人でなし
「まぁ。危険なモノだと云うのは理解出来ただろう?だから余り深入りしない方が君の為だよ…。」
彼は私に警告をした。
でも、私は人でなしなのだ。知りたいモノは知りたくなる。知らない方が良いと言われれば余計に知りたくなる。そんな性分だ。

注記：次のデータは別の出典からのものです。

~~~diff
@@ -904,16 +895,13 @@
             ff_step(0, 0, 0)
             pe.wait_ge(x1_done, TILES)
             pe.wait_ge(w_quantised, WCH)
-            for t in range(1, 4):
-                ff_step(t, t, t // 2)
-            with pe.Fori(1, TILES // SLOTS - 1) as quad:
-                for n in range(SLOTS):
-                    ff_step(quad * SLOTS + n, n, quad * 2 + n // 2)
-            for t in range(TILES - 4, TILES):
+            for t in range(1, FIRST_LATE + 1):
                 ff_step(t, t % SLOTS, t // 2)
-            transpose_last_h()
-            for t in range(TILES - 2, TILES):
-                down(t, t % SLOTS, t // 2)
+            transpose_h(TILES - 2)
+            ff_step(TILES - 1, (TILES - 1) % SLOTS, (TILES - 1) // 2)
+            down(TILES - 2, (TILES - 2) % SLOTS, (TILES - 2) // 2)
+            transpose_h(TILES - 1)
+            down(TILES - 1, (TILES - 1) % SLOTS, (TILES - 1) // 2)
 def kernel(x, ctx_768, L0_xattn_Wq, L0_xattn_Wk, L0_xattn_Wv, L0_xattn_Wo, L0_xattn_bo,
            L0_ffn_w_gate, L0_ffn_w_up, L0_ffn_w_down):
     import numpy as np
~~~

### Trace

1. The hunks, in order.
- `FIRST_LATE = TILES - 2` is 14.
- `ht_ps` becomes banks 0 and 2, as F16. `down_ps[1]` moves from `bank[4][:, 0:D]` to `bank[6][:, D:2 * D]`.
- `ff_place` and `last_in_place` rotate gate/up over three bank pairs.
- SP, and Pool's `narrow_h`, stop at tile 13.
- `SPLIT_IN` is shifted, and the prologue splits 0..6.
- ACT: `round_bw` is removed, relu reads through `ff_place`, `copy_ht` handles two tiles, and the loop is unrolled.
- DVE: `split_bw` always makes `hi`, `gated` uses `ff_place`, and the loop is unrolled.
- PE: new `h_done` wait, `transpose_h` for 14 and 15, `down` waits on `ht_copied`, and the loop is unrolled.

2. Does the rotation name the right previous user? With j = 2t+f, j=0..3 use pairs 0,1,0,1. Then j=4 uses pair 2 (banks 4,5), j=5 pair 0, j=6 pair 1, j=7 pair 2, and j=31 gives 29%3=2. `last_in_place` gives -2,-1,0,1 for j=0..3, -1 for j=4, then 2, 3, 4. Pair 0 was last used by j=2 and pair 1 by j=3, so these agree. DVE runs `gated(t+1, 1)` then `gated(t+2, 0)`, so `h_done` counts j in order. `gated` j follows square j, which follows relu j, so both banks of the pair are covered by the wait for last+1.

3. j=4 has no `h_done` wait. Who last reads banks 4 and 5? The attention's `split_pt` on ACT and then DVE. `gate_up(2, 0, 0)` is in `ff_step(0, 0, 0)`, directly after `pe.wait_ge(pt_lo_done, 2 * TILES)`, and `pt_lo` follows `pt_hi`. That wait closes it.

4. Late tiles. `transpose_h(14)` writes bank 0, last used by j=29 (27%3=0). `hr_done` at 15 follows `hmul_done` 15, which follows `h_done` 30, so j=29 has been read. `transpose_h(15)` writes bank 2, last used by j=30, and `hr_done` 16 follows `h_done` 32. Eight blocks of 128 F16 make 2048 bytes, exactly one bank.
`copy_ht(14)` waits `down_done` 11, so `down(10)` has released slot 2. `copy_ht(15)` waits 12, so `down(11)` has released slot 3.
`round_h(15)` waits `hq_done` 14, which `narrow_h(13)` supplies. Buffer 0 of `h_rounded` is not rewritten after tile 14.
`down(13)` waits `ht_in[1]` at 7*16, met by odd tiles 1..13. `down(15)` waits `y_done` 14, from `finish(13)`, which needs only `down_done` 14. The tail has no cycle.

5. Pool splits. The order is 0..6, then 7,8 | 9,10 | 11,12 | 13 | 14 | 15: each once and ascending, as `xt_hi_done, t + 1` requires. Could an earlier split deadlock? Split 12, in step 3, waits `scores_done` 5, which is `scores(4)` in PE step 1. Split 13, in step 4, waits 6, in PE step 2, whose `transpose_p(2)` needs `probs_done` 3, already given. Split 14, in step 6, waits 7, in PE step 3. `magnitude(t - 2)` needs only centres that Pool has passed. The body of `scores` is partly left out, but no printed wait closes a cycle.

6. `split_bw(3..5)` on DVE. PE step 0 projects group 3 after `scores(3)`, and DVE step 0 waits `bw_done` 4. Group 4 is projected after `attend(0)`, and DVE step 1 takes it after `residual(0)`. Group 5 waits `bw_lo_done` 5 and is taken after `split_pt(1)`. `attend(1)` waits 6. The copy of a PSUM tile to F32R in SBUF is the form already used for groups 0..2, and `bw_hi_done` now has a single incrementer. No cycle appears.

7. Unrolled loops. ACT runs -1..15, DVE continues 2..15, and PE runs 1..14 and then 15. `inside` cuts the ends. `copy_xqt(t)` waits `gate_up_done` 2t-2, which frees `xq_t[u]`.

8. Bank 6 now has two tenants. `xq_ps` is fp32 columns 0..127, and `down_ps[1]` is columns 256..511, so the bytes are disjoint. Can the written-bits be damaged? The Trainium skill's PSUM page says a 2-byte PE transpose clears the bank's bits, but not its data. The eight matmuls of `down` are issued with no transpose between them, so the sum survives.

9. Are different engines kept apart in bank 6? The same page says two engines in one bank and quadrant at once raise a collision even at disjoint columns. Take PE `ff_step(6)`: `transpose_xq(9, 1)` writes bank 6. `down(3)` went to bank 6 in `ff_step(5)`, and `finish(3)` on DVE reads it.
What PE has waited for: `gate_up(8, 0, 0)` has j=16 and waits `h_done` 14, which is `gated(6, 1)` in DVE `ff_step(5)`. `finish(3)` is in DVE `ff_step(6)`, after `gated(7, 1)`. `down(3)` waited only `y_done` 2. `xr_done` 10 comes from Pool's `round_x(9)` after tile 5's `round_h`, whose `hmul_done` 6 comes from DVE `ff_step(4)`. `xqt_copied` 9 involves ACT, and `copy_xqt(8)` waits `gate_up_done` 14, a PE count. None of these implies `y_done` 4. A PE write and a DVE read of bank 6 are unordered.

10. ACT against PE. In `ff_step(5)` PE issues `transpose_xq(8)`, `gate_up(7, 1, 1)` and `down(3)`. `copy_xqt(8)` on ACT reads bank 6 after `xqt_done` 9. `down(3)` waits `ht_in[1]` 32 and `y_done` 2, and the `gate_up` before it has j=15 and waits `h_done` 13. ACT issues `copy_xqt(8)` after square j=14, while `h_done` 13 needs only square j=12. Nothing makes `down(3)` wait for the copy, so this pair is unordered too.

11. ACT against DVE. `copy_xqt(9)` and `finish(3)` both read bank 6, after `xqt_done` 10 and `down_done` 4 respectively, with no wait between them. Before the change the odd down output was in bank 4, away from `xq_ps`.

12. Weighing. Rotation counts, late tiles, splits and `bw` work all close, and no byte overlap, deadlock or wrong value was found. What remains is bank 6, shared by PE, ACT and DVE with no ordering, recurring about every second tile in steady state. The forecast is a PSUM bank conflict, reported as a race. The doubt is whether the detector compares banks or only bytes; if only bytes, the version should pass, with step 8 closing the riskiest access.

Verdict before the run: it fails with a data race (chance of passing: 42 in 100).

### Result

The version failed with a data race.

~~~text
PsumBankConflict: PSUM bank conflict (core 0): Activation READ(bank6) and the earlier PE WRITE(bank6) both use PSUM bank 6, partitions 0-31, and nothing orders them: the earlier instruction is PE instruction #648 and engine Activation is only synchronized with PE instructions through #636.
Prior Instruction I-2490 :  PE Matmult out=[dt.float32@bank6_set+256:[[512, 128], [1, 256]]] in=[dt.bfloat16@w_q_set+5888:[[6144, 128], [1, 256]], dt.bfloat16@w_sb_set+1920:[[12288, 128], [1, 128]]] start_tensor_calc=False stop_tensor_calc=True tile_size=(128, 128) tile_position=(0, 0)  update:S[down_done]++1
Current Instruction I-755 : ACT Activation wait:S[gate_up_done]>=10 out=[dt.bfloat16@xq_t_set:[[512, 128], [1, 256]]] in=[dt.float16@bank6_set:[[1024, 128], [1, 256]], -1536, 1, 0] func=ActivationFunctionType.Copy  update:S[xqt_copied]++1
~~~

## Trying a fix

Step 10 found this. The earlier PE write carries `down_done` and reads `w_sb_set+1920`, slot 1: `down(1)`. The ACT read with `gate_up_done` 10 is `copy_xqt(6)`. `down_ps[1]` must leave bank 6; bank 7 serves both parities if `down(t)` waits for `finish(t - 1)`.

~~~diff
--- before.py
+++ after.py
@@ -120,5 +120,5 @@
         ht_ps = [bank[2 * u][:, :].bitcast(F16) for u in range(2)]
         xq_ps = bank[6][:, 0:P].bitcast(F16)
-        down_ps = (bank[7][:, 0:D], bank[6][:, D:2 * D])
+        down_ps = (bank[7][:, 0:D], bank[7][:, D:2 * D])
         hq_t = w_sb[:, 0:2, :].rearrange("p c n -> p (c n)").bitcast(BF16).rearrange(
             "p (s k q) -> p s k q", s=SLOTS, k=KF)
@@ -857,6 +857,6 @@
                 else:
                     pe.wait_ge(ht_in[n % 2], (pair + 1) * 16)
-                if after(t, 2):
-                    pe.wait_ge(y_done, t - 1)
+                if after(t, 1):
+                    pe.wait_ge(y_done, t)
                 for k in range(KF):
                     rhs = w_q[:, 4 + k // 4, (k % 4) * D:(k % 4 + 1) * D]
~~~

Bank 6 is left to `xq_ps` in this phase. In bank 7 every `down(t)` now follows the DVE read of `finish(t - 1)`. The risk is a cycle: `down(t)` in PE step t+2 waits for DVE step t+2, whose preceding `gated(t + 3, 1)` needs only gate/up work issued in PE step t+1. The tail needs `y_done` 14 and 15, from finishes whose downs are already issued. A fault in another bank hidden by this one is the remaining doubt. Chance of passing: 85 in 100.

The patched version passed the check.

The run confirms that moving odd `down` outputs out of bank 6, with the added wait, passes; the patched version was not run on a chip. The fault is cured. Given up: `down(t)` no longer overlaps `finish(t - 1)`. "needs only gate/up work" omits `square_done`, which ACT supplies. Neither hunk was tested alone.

「ソコまで聞くとさ。逆に、知りたくなるんだよ。具体的に教えてくれないか?絶対にしないからさ。」
「本当にしないと誓えるのか?まぁ。もう遅いんだろうな…。」
彼はそう呟き。
更なる言葉を詠みあげる。
「畜蠱と呼ばれる「蠱の作り方」があるんだよ。古い文献の【隋書】には、こう書かれている。【五月五日に百種の虫を集め、大きなモノは蛇、小さなモノは虱と、あわせて器の中に置き、互いに喰らわせ、最後の一種に残ったものを留める。蛇であれば蛇蠱、虱であれば虱蠱である。これを行って人を殺す。】これが【蠱毒】の術式だね。」
その言葉を聞いた私には違和感があった。
「ちょっと待て。【蠱毒】って云うのだから集めるのは、毒をもった生き物なんじゃないの?」
「違うよ。毒の有無は関係ないね。100種の生き物であれば良いんだよ。器も壺と限定している訳でもない。100種の生き物を閉じ込められるのなら何でも良い。要は100種の生き物を殺し合いさせ、共食いさせて最後に生き残った1匹が【蠱毒】となるんだよ…。まぁ。生き残った種族によって【蠱毒】は姿を変えるんだ…。」
彼は陰鬱そうな表情となる。
「蛇なら、蛇蠱となる。呪いたい相手に、想像を絶する苦痛を与える。方法は生き残った蛇を殺し、粉末状にして、飲ませるんだ。呪われた対象は、妊婦の様に胸や腹が張り、最後には飲まされた蛇と同等の大きな蛇の様な吐瀉物を吐いたり、体中を蛇が這いずり回っているかの様な感覚になったり、最後には6〜7センチの腫瘍が出来る。そして、ソレが動き回り体の内側から噛みつかれるような痛みに襲われる。」
私は想像する。私の臓物に蛇が這いずり回るのを…。
「虱なら、虱蠱となる。呪った対象の体中が耐えられない痒さに襲われ、掻き毟ると発疹の様な泡が出来る、それが潰れると其処から、大量の虱が出てくる。」
私は錯覚する。私の皮膚から虱が這い出でるのを…。
「犬なら。犬蠱となる。殺した犬の肉を食べさせる事で、呪いをかける対象は生きた儘、犬に襲われ喰われて死んでしまう。ちなみに、犬蠱は、日本の【犬神】と呼ばれる呪術に似ているね。」
私は妄想する。私は生きた儘、犬に食われるのを…。
「方法は様々ある。完成した蠱毒を細かく磨り潰し、飲食物の中に混ぜたり、完成した蠱毒を神仏の様に祀る事で、生き残った生物の神霊の力を借りて対象に呪いをかけたり、呪いたい家の軒下に埋めたり、生存した生物に呪う対象を襲わせたり…。本当に様々あるんだよ。」
想像が創造へと至る…。
彼はー。
そう呟いた。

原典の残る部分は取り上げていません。